(Work required): The records below must be transcribed exactly.

::::

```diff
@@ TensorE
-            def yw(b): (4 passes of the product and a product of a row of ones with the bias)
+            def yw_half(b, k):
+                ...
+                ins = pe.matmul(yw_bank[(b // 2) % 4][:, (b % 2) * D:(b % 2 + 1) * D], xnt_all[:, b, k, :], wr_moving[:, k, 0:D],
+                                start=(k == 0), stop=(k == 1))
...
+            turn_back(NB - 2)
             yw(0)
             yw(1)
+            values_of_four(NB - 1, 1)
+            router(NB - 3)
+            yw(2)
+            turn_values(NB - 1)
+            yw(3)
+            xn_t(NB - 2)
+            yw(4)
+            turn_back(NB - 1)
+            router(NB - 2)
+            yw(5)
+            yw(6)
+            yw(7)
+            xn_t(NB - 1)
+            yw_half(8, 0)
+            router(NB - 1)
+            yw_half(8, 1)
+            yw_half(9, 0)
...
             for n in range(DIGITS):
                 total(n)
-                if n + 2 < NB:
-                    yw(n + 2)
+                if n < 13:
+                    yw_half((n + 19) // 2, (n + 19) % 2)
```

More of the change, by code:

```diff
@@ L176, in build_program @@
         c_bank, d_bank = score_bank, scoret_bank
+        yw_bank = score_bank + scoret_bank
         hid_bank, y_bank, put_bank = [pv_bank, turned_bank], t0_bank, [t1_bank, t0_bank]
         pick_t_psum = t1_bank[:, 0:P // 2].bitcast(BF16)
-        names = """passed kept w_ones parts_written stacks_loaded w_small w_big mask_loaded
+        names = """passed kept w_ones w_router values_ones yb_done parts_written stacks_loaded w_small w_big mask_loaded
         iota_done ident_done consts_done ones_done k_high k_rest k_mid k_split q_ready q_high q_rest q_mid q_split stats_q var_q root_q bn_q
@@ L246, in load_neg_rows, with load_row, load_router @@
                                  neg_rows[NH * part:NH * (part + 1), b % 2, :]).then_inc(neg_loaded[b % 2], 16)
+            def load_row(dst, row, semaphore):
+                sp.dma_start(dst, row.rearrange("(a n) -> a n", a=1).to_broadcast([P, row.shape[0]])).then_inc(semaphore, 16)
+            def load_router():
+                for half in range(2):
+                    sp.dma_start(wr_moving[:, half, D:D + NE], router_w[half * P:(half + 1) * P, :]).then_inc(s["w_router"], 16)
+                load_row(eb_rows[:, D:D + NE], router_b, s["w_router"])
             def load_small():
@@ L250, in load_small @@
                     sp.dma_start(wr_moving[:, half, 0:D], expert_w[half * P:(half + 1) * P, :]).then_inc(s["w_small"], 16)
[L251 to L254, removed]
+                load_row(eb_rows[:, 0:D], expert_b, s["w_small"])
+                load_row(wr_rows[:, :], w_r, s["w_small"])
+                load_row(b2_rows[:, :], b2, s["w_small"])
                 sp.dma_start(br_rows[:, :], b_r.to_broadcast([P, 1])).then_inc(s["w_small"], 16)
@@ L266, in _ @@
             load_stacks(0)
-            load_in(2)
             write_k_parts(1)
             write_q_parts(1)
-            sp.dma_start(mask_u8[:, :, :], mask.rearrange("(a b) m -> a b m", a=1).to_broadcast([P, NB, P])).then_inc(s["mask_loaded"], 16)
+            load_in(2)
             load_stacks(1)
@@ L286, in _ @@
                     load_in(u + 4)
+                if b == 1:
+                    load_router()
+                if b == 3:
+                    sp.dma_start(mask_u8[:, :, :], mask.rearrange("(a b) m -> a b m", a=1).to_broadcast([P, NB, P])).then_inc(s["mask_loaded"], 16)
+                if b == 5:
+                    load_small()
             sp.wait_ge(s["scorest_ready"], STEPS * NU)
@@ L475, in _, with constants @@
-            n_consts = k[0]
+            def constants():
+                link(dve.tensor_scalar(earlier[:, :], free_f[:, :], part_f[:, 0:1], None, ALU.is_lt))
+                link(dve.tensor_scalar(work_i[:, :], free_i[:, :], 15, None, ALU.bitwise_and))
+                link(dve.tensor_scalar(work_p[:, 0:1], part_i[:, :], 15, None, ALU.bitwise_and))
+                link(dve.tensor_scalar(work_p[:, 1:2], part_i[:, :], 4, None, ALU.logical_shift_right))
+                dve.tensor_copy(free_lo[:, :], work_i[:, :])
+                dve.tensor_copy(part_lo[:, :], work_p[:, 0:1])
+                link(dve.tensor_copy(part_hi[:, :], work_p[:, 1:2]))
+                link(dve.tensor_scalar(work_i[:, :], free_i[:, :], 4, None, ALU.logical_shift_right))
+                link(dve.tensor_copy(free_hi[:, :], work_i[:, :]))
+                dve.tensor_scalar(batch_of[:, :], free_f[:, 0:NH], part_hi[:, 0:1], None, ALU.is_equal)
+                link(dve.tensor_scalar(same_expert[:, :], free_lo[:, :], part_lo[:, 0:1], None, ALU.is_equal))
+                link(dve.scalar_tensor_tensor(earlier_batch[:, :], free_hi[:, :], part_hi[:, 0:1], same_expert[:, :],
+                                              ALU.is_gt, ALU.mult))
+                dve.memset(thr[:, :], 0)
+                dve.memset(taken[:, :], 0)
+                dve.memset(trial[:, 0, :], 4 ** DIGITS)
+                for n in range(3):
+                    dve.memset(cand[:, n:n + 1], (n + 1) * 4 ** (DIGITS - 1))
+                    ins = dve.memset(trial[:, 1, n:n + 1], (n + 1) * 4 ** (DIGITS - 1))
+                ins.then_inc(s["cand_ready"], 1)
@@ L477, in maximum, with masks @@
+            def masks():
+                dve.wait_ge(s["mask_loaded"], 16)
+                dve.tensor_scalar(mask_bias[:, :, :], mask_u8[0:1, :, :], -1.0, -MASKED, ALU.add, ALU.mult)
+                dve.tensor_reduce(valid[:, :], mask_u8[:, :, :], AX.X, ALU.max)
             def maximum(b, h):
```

::::

(Expected answer):
```diff
@@ TensorE
-            def yw(b): (4 passes of the product and a product of a row of ones with the bias)
+            def yw_half(b, k):
+                ...
+                ins = pe.matmul(yw_bank[(b // 2) % 4][:, (b % 2) * D:(b % 2 + 1) * D], xnt_all[:, b, k, :], wr_moving[:, k, 0:D],
+                                start=(k == 0), stop=(k == 1))
...
+            turn_back(NB - 2)
             yw(0)
             yw(1)
+            values_of_four(NB - 1, 1)
+            router(NB - 3)
+            yw(2)
+            turn_values(NB - 1)
+            yw(3)
+            xn_t(NB - 2)
+            yw(4)
+            turn_back(NB - 1)
+            router(NB - 2)
+            yw(5)
+            yw(6)
+            yw(7)
+            xn_t(NB - 1)
+            yw_half(8, 0)
+            router(NB - 1)
+            yw_half(8, 1)
+            yw_half(9, 0)
...
             for n in range(DIGITS):
                 total(n)
-                if n + 2 < NB:
-                    yw(n + 2)
+                if n < 13:
+                    yw_half((n + 19) // 2, (n + 19) % 2)
```

More of the change, by code:

```diff
@@ L176, in build_program @@
         c_bank, d_bank = score_bank, scoret_bank
+        yw_bank = score_bank + scoret_bank
         hid_bank, y_bank, put_bank = [pv_bank, turned_bank], t0_bank, [t1_bank, t0_bank]
         pick_t_psum = t1_bank[:, 0:P // 2].bitcast(BF16)
-        names = """passed kept w_ones parts_written stacks_loaded w_small w_big mask_loaded
+        names = """passed kept w_ones w_router values_ones yb_done parts_written stacks_loaded w_small w_big mask_loaded
         iota_done ident_done consts_done ones_done k_high k_rest k_mid k_split q_ready q_high q_rest q_mid q_split stats_q var_q root_q bn_q
@@ L246, in load_neg_rows, with load_row, load_router @@
                                  neg_rows[NH * part:NH * (part + 1), b % 2, :]).then_inc(neg_loaded[b % 2], 16)
+            def load_row(dst, row, semaphore):
+                sp.dma_start(dst, row.rearrange("(a n) -> a n", a=1).to_broadcast([P, row.shape[0]])).then_inc(semaphore, 16)
+            def load_router():
+                for half in range(2):
+                    sp.dma_start(wr_moving[:, half, D:D + NE], router_w[half * P:(half + 1) * P, :]).then_inc(s["w_router"], 16)
+                load_row(eb_rows[:, D:D + NE], router_b, s["w_router"])
             def load_small():
@@ L250, in load_small @@
                     sp.dma_start(wr_moving[:, half, 0:D], expert_w[half * P:(half + 1) * P, :]).then_inc(s["w_small"], 16)
[L251 to L254, removed]
+                load_row(eb_rows[:, 0:D], expert_b, s["w_small"])
+                load_row(wr_rows[:, :], w_r, s["w_small"])
+                load_row(b2_rows[:, :], b2, s["w_small"])
                 sp.dma_start(br_rows[:, :], b_r.to_broadcast([P, 1])).then_inc(s["w_small"], 16)
@@ L266, in _ @@
             load_stacks(0)
-            load_in(2)
             write_k_parts(1)
             write_q_parts(1)
-            sp.dma_start(mask_u8[:, :, :], mask.rearrange("(a b) m -> a b m", a=1).to_broadcast([P, NB, P])).then_inc(s["mask_loaded"], 16)
+            load_in(2)
             load_stacks(1)
@@ L286, in _ @@
                     load_in(u + 4)
+                if b == 1:
+                    load_router()
+                if b == 3:
+                    sp.dma_start(mask_u8[:, :, :], mask.rearrange("(a b) m -> a b m", a=1).to_broadcast([P, NB, P])).then_inc(s["mask_loaded"], 16)
+                if b == 5:
+                    load_small()
             sp.wait_ge(s["scorest_ready"], STEPS * NU)
@@ L475, in _, with constants @@
-            n_consts = k[0]
+            def constants():
+                link(dve.tensor_scalar(earlier[:, :], free_f[:, :], part_f[:, 0:1], None, ALU.is_lt))
+                link(dve.tensor_scalar(work_i[:, :], free_i[:, :], 15, None, ALU.bitwise_and))
+                link(dve.tensor_scalar(work_p[:, 0:1], part_i[:, :], 15, None, ALU.bitwise_and))
+                link(dve.tensor_scalar(work_p[:, 1:2], part_i[:, :], 4, None, ALU.logical_shift_right))
+                dve.tensor_copy(free_lo[:, :], work_i[:, :])
+                dve.tensor_copy(part_lo[:, :], work_p[:, 0:1])
+                link(dve.tensor_copy(part_hi[:, :], work_p[:, 1:2]))
+                link(dve.tensor_scalar(work_i[:, :], free_i[:, :], 4, None, ALU.logical_shift_right))
+                link(dve.tensor_copy(free_hi[:, :], work_i[:, :]))
+                dve.tensor_scalar(batch_of[:, :], free_f[:, 0:NH], part_hi[:, 0:1], None, ALU.is_equal)
+                link(dve.tensor_scalar(same_expert[:, :], free_lo[:, :], part_lo[:, 0:1], None, ALU.is_equal))
+                link(dve.scalar_tensor_tensor(earlier_batch[:, :], free_hi[:, :], part_hi[:, 0:1], same_expert[:, :],
+                                              ALU.is_gt, ALU.mult))
+                dve.memset(thr[:, :], 0)
+                dve.memset(taken[:, :], 0)
+                dve.memset(trial[:, 0, :], 4 ** DIGITS)
+                for n in range(3):
+                    dve.memset(cand[:, n:n + 1], (n + 1) * 4 ** (DIGITS - 1))
+                    ins = dve.memset(trial[:, 1, n:n + 1], (n + 1) * 4 ** (DIGITS - 1))
+                ins.then_inc(s["cand_ready"], 1)
@@ L477, in maximum, with masks @@
+            def masks():
+                dve.wait_ge(s["mask_loaded"], 16)
+                dve.tensor_scalar(mask_bias[:, :, :], mask_u8[0:1, :, :], -1.0, -MASKED, ALU.add, ALU.mult)
+                dve.tensor_reduce(valid[:, :], mask_u8[:, :, :], AX.X, ALU.max)
             def maximum(b, h):
```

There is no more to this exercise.